Accumulated Decoupled Learning: Mitigating Gradient Staleness in Inter-Layer Model Parallelization
This work provides an incremental improvement for researchers and practitioners using decoupled learning by mitigating gradient staleness, a known performance bottleneck.
This paper addresses gradient staleness in decoupled learning, a model parallelism technique, by proposing Accumulated Decoupled Learning (ADL). ADL integrates gradient accumulation to reduce staleness, achieving faster training and outperforming several state-of-the-art methods on CIFAR-10 and ImageNet classification tasks.
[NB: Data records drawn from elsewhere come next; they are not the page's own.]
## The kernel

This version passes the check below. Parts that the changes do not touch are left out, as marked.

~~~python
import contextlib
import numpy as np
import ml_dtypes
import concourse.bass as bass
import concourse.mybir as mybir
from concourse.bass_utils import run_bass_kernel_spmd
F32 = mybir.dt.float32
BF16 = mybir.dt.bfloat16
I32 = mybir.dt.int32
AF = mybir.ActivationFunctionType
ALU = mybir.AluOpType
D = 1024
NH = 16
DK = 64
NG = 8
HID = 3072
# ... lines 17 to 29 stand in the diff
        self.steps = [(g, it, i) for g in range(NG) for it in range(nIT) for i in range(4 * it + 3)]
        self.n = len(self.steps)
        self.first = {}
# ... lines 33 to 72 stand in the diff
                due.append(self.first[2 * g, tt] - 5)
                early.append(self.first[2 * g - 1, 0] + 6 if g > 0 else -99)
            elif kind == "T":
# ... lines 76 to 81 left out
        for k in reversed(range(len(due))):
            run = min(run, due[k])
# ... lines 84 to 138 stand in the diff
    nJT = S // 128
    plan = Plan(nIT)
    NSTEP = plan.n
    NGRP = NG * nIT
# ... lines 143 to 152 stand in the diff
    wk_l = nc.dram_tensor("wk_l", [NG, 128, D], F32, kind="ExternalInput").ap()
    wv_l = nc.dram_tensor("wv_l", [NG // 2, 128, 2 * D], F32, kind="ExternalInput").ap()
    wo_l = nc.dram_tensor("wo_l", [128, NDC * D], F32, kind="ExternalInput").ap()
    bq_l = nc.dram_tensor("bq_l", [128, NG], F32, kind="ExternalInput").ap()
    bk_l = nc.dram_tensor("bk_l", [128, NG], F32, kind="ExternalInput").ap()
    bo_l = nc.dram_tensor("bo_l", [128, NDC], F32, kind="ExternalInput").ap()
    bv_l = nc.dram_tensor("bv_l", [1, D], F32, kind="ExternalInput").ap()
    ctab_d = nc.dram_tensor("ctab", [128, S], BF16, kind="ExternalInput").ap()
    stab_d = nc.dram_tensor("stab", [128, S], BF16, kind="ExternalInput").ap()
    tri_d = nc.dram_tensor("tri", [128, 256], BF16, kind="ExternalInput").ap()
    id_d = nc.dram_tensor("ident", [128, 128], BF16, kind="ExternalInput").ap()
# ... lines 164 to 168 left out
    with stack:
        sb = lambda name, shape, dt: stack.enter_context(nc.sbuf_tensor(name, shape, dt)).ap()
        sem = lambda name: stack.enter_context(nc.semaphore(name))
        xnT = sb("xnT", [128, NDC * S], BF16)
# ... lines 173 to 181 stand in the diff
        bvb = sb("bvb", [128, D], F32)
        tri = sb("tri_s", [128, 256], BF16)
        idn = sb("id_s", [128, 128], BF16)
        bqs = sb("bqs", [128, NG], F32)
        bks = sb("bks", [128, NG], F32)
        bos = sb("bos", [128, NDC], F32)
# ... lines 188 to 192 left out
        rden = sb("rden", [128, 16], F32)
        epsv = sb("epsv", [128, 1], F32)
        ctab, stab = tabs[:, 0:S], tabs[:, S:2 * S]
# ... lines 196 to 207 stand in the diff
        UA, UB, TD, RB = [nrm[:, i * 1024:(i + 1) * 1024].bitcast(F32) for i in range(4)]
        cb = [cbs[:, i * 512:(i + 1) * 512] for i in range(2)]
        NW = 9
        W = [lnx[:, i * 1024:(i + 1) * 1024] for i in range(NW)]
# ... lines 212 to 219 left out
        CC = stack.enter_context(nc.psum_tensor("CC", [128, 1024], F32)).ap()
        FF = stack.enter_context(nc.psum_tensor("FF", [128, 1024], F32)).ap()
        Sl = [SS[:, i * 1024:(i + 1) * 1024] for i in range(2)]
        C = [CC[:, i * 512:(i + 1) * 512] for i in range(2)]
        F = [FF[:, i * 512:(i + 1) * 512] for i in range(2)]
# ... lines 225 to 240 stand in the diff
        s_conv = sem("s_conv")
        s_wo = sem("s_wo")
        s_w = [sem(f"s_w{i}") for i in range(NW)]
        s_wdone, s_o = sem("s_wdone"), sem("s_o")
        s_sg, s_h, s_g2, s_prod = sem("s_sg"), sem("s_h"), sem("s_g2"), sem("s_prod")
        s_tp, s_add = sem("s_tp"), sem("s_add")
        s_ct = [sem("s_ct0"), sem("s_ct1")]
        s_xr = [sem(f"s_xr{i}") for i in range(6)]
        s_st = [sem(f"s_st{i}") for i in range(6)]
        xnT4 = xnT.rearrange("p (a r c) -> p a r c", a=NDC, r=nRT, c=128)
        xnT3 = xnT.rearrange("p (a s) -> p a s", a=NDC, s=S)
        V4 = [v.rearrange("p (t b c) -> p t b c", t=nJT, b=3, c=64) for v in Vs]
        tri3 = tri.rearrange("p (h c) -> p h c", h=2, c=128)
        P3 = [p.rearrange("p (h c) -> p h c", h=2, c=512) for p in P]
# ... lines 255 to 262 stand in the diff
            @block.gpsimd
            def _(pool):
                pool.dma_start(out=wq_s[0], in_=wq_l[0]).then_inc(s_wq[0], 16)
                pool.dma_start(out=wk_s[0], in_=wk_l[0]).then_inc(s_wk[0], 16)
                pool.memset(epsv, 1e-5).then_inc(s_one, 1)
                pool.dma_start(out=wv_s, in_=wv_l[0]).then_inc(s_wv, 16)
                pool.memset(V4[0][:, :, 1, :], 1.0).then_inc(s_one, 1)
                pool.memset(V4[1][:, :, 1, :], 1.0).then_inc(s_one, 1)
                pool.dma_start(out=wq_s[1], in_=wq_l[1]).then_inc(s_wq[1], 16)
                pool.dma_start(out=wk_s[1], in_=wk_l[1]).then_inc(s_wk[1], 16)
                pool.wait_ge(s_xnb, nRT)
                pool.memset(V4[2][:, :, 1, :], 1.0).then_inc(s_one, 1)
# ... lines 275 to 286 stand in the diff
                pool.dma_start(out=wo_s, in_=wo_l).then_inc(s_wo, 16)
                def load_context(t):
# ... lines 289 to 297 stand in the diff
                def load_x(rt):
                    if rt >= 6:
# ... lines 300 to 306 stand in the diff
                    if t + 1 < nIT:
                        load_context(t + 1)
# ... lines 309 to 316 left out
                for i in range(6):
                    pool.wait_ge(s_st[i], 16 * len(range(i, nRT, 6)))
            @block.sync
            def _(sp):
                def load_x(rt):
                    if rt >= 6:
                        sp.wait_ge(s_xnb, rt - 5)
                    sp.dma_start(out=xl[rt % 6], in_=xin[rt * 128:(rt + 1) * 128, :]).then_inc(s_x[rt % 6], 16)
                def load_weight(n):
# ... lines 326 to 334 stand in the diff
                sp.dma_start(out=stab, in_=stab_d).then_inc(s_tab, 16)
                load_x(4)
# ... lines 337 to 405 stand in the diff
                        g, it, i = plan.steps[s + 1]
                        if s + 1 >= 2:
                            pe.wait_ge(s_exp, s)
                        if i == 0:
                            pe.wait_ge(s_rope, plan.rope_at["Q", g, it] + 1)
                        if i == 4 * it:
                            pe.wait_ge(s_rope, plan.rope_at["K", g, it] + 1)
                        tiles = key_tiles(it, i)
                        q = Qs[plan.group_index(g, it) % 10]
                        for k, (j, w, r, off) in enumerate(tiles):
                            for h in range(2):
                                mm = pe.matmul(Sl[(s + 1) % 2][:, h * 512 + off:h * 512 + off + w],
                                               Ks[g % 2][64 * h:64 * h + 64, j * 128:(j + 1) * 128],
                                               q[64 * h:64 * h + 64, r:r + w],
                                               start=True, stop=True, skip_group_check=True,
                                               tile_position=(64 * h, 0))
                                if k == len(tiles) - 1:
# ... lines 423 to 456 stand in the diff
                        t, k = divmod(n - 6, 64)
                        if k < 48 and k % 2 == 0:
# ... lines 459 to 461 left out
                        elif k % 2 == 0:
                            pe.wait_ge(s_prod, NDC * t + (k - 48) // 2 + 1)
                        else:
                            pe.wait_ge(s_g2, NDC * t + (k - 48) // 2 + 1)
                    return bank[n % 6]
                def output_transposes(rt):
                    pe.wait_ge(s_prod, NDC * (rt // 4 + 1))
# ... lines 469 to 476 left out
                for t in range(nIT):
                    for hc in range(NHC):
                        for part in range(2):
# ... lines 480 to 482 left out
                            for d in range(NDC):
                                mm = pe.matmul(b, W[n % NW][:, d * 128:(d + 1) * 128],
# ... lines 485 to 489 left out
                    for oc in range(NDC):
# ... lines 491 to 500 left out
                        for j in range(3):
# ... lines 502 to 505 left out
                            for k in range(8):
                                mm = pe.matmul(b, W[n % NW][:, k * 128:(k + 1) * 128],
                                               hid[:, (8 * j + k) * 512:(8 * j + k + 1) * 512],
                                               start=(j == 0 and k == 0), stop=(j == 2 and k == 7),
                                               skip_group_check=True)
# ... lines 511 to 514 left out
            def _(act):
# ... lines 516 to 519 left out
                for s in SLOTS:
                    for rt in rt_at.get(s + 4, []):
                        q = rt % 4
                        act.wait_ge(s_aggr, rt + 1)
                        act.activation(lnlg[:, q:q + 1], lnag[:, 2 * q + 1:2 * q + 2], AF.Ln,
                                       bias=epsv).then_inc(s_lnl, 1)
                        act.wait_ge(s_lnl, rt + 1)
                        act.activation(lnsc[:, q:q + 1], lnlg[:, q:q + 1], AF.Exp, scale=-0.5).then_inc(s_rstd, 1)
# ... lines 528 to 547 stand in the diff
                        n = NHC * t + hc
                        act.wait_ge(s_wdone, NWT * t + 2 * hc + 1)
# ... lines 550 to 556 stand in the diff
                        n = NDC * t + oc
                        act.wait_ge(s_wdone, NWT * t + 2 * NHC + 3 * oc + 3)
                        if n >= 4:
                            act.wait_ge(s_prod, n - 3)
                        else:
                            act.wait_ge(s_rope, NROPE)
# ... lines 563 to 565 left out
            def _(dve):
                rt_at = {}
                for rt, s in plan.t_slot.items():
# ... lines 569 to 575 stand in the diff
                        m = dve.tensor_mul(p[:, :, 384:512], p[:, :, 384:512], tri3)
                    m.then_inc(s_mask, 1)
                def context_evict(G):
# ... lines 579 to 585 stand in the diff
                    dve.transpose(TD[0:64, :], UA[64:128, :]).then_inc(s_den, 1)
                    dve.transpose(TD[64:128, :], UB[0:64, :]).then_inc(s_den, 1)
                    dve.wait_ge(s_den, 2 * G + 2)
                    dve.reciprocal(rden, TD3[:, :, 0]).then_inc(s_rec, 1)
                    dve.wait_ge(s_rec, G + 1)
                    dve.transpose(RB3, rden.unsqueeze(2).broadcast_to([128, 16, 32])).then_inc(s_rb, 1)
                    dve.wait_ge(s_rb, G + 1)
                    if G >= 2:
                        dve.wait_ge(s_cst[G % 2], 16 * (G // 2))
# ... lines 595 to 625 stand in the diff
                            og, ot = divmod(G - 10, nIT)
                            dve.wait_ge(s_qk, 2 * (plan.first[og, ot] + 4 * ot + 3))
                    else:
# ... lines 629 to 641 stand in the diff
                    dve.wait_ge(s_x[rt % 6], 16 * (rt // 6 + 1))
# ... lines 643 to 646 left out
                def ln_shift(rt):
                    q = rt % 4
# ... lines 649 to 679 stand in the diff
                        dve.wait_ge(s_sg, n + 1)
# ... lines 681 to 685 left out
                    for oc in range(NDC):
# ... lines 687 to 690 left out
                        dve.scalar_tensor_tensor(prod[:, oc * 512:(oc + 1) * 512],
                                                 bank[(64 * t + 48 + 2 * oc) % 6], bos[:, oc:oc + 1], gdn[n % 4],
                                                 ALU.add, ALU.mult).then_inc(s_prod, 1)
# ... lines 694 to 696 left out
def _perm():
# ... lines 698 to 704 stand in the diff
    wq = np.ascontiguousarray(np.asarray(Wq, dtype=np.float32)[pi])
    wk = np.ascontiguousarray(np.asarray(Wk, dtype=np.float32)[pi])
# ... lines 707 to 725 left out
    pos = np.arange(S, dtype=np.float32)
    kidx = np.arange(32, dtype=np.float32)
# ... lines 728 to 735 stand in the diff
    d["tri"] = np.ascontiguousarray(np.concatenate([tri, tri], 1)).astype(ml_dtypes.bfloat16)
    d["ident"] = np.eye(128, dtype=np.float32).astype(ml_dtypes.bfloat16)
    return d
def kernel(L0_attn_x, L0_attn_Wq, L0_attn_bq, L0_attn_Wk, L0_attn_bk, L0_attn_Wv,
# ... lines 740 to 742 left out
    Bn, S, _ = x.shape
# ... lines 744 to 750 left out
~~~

Decoupled learning is a branch of model parallelism which parallelizes the training of a network by splitting it depth-wise into multiple modules. Techniques from decoupled learning usually lead to stale gradient effect because of their asynchronous implementation, thereby causing performance degradation. In this paper, we propose an accumulated decoupled learning (ADL) which incorporates the gradient accumulation technique to mitigate the stale gradient effect. We give both theoretical and empirical evidences regarding how the gradient staleness can be reduced. We prove that the proposed method can converge to critical points, i.e., the gradients converge to 0, in spite of its asynchronous nature. Empirical validation is provided by training deep convolutional neural networks to perform classification tasks on CIFAR-10 and ImageNet datasets. The ADL is shown to outperform several state-of-the-arts in the classification tasks, and is the fastest among the compared methods.